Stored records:
[Start of section]

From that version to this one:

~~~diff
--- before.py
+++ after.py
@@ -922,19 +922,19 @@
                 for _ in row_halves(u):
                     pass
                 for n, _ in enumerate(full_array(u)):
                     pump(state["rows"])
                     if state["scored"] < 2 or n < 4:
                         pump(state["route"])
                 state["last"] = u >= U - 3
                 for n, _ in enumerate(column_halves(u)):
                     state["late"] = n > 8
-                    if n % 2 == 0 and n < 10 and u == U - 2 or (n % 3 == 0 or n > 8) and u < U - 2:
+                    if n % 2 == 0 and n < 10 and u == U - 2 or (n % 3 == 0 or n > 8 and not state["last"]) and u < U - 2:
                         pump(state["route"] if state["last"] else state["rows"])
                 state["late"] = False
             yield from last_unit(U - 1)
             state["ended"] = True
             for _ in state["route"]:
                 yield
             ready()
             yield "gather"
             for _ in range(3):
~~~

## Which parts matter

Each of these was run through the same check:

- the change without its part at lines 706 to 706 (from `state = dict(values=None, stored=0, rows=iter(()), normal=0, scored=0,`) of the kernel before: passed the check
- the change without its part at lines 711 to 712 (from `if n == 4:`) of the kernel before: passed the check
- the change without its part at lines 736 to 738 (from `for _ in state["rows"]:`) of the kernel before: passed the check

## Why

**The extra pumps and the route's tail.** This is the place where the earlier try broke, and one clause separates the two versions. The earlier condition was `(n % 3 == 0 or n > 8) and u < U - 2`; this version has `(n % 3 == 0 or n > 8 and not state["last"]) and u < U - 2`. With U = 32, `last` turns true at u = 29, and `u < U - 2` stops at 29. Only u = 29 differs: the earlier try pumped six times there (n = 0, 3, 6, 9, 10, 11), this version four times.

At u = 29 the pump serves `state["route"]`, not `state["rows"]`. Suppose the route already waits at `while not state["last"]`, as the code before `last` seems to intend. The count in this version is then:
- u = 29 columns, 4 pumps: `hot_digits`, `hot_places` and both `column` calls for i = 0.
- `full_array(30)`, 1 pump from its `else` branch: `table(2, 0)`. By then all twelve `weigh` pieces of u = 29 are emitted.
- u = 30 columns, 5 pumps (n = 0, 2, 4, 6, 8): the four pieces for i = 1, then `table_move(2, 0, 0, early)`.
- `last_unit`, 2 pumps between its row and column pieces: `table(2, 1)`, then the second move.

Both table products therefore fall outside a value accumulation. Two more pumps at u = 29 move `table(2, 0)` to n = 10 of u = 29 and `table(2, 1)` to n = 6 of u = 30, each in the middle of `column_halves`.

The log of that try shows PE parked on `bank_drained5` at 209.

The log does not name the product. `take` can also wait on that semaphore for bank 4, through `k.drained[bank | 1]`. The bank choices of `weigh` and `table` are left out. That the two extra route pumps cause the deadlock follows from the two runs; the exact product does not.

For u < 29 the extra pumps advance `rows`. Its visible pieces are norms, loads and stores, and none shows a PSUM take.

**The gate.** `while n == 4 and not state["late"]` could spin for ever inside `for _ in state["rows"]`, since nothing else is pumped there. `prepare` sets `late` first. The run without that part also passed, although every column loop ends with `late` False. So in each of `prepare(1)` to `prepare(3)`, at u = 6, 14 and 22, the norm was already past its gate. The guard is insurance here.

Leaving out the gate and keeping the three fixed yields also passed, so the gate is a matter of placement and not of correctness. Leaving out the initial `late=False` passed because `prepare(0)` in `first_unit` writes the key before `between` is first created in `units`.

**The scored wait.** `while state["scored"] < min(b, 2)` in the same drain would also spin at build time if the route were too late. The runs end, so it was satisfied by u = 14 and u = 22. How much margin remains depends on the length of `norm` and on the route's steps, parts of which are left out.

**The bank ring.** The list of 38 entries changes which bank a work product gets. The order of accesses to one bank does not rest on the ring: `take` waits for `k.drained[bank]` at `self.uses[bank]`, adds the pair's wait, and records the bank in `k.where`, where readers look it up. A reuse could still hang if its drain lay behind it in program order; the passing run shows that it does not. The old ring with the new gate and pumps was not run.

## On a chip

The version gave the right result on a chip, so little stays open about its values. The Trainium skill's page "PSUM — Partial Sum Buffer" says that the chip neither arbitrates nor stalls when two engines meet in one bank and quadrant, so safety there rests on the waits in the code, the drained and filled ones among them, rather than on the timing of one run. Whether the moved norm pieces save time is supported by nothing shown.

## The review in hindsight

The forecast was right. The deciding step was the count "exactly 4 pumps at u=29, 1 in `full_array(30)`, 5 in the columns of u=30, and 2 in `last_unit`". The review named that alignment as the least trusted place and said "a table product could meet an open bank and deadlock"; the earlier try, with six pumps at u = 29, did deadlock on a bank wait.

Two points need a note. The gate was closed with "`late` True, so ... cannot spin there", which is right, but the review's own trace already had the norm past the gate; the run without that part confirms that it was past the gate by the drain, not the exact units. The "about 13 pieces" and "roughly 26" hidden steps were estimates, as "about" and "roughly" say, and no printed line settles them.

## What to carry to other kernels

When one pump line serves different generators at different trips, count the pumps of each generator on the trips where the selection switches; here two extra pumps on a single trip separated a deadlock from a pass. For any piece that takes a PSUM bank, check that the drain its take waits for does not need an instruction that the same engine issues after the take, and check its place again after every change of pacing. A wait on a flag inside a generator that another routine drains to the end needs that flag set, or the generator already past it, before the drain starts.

[End of section]

**EXERCISE GOAL**
Returned text must match every record word for word.

**EXERCISE OUTPUT**
From that version to this one:

~~~diff
--- before.py
+++ after.py
@@ -922,19 +922,19 @@
                 for _ in row_halves(u):
                     pass
                 for n, _ in enumerate(full_array(u)):
                     pump(state["rows"])
                     if state["scored"] < 2 or n < 4:
                         pump(state["route"])
                 state["last"] = u >= U - 3
                 for n, _ in enumerate(column_halves(u)):
                     state["late"] = n > 8
-                    if n % 2 == 0 and n < 10 and u == U - 2 or (n % 3 == 0 or n > 8) and u < U - 2:
+                    if n % 2 == 0 and n < 10 and u == U - 2 or (n % 3 == 0 or n > 8 and not state["last"]) and u < U - 2:
                         pump(state["route"] if state["last"] else state["rows"])
                 state["late"] = False
             yield from last_unit(U - 1)
             state["ended"] = True
             for _ in state["route"]:
                 yield
             ready()
             yield "gather"
             for _ in range(3):
~~~

## Which parts matter

Each of these was run through the same check:

- the change without its part at lines 706 to 706 (from `state = dict(values=None, stored=0, rows=iter(()), normal=0, scored=0,`) of the kernel before: passed the check
- the change without its part at lines 711 to 712 (from `if n == 4:`) of the kernel before: passed the check
- the change without its part at lines 736 to 738 (from `for _ in state["rows"]:`) of the kernel before: passed the check

## Why

**The extra pumps and the route's tail.** This is the place where the earlier try broke, and one clause separates the two versions. The earlier condition was `(n % 3 == 0 or n > 8) and u < U - 2`; this version has `(n % 3 == 0 or n > 8 and not state["last"]) and u < U - 2`. With U = 32, `last` turns true at u = 29, and `u < U - 2` stops at 29. Only u = 29 differs: the earlier try pumped six times there (n = 0, 3, 6, 9, 10, 11), this version four times.

At u = 29 the pump serves `state["route"]`, not `state["rows"]`. Suppose the route already waits at `while not state["last"]`, as the code before `last` seems to intend. The count in this version is then:
- u = 29 columns, 4 pumps: `hot_digits`, `hot_places` and both `column` calls for i = 0.
- `full_array(30)`, 1 pump from its `else` branch: `table(2, 0)`. By then all twelve `weigh` pieces of u = 29 are emitted.
- u = 30 columns, 5 pumps (n = 0, 2, 4, 6, 8): the four pieces for i = 1, then `table_move(2, 0, 0, early)`.
- `last_unit`, 2 pumps between its row and column pieces: `table(2, 1)`, then the second move.

Both table products therefore fall outside a value accumulation. Two more pumps at u = 29 move `table(2, 0)` to n = 10 of u = 29 and `table(2, 1)` to n = 6 of u = 30, each in the middle of `column_halves`.

The log of that try shows PE parked on `bank_drained5` at 209.

The log does not name the product. `take` can also wait on that semaphore for bank 4, through `k.drained[bank | 1]`. The bank choices of `weigh` and `table` are left out. That the two extra route pumps cause the deadlock follows from the two runs; the exact product does not.

For u < 29 the extra pumps advance `rows`. Its visible pieces are norms, loads and stores, and none shows a PSUM take.

**The gate.** `while n == 4 and not state["late"]` could spin for ever inside `for _ in state["rows"]`, since nothing else is pumped there. `prepare` sets `late` first. The run without that part also passed, although every column loop ends with `late` False. So in each of `prepare(1)` to `prepare(3)`, at u = 6, 14 and 22, the norm was already past its gate. The guard is insurance here.

Leaving out the gate and keeping the three fixed yields also passed, so the gate is a matter of placement and not of correctness. Leaving out the initial `late=False` passed because `prepare(0)` in `first_unit` writes the key before `between` is first created in `units`.

**The scored wait.** `while state["scored"] < min(b, 2)` in the same drain would also spin at build time if the route were too late. The runs end, so it was satisfied by u = 14 and u = 22. How much margin remains depends on the length of `norm` and on the route's steps, parts of which are left out.

**The bank ring.** The list of 38 entries changes which bank a work product gets. The order of accesses to one bank does not rest on the ring: `take` waits for `k.drained[bank]` at `self.uses[bank]`, adds the pair's wait, and records the bank in `k.where`, where readers look it up. A reuse could still hang if its drain lay behind it in program order; the passing run shows that it does not. The old ring with the new gate and pumps was not run.

## On a chip

The version gave the right result on a chip, so little stays open about its values. The Trainium skill's page "PSUM — Partial Sum Buffer" says that the chip neither arbitrates nor stalls when two engines meet in one bank and quadrant, so safety there rests on the waits in the code, the drained and filled ones among them, rather than on the timing of one run. Whether the moved norm pieces save time is supported by nothing shown.

## The review in hindsight

The forecast was right. The deciding step was the count "exactly 4 pumps at u=29, 1 in `full_array(30)`, 5 in the columns of u=30, and 2 in `last_unit`". The review named that alignment as the least trusted place and said "a table product could meet an open bank and deadlock"; the earlier try, with six pumps at u = 29, did deadlock on a bank wait.

Two points need a note. The gate was closed with "`late` True, so ... cannot spin there", which is right, but the review's own trace already had the norm past the gate; the run without that part confirms that it was past the gate by the drain, not the exact units. The "about 13 pieces" and "roughly 26" hidden steps were estimates, as "about" and "roughly" say, and no printed line settles them.

## What to carry to other kernels

When one pump line serves different generators at different trips, count the pumps of each generator on the trips where the selection switches; here two extra pumps on a single trip separated a deadlock from a pass. For any piece that takes a PSUM bank, check that the drain its take waits for does not need an instruction that the same engine issues after the take, and check its place again after every change of pacing. A wait on a flag inside a generator that another routine drains to the end needs that flag set, or the generator already past it, before the drain starts.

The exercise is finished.